SECTION 5. Representations and Warranties of Buyer
. The Buyer hereby represents and warrants to the Seller, as of the date hereof and as of each Closing Date, as follows:
(a) Buyer is duly formed, validly existing and in good standing under the Laws of the State of Delaware and has all requisite limited liability company power and authority to own and operate its properties and assets and to carry on its business as it is now being conducted.

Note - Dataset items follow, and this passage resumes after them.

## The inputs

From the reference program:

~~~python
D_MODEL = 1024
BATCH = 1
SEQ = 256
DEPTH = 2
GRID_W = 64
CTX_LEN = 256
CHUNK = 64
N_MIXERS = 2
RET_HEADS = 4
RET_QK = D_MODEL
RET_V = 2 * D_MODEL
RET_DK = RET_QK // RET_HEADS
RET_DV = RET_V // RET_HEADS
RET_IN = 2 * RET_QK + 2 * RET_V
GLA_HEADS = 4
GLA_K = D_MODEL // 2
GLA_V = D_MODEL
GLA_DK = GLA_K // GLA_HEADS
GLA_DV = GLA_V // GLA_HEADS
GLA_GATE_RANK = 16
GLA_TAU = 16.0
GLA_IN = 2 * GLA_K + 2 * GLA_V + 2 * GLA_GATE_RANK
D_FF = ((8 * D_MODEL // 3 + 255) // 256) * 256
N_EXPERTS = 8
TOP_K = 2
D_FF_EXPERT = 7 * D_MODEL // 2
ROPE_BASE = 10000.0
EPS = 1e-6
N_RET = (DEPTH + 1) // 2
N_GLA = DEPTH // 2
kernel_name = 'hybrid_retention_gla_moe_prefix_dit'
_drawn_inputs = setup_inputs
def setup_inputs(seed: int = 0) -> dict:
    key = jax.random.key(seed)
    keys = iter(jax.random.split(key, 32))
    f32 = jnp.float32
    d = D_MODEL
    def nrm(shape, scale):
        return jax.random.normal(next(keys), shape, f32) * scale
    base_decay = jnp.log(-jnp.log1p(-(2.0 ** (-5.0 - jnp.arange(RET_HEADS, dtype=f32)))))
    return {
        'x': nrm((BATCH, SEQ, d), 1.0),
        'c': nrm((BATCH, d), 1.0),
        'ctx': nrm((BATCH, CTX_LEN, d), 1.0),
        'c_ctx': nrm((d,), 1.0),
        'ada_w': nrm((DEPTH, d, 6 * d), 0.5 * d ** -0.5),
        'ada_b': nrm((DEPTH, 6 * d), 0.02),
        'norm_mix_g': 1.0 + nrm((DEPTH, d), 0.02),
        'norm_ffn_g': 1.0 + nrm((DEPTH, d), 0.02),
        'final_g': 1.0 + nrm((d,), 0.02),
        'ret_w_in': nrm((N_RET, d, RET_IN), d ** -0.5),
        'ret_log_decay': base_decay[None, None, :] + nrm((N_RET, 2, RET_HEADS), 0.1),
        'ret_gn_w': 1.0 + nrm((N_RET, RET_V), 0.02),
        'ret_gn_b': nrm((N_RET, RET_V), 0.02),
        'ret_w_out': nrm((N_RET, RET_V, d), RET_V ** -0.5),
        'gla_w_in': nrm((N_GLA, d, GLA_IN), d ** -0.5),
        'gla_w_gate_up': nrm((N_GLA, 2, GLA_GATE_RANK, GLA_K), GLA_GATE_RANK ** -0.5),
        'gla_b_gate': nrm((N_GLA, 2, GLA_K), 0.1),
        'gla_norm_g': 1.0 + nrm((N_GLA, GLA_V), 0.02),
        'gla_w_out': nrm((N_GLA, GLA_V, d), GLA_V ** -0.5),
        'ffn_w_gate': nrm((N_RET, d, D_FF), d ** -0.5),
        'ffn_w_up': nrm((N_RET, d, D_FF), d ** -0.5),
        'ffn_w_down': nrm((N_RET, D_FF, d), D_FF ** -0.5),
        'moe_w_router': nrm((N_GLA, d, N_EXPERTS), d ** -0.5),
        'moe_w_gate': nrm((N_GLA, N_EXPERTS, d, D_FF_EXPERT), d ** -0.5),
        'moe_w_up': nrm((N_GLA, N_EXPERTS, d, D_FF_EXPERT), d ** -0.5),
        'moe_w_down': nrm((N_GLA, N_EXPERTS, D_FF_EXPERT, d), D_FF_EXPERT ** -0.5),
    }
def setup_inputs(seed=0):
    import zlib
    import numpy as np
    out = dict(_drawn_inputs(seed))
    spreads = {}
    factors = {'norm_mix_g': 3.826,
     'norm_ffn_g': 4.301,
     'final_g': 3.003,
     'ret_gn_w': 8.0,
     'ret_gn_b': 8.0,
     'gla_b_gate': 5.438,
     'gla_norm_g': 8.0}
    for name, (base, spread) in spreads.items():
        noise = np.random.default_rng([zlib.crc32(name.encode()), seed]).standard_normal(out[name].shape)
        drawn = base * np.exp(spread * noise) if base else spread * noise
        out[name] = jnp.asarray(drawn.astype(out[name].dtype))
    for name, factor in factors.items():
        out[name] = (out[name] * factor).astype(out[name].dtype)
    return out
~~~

(b) Buyer has full limited liability company power and authority to execute this Agreement and the applicable Assignment and Assumption Documents and to consummate the applicable Transactions and the other transactions contemplated hereby and thereby. The execution and delivery by the Buyer of this Agreement and the consummation by the Buyer of each Transaction and the other transactions contemplated hereby have been duly authorized by all necessary limited liability company action of the Buyer. As of each Closing, the execution and delivery by the Buyer of the applicable Assignment and Assumption Documents and the consummation by the Buyer of the transactions contemplated thereby will have been duly authorized by all necessary limited liability company action of the Buyer. The Buyer has duly executed and delivered this Agreement and, as of each Closing, the Buyer will have duly executed and delivered each applicable Assignment and Assumption Document. Assuming the due authorization, execution and delivery of (i) this Agreement by Seller, and (ii) each Assignment and Assumption Document as of each Closing by each party thereto other than the Buyer, this Agreement hereby does, and each applicable Assignment and Assumption Document, as of the applicable Closing, will, constitute a valid and binding obligation of the Buyer, enforceable against the Buyer in accordance with its terms, except as enforcement may be limited by bankruptcy, insolvency, reorganization, fraudulent conveyance, moratorium or similar laws affecting creditors’ rights generally or by general principles of equity (regardless of whether enforcement is sought in a proceeding in equity or law).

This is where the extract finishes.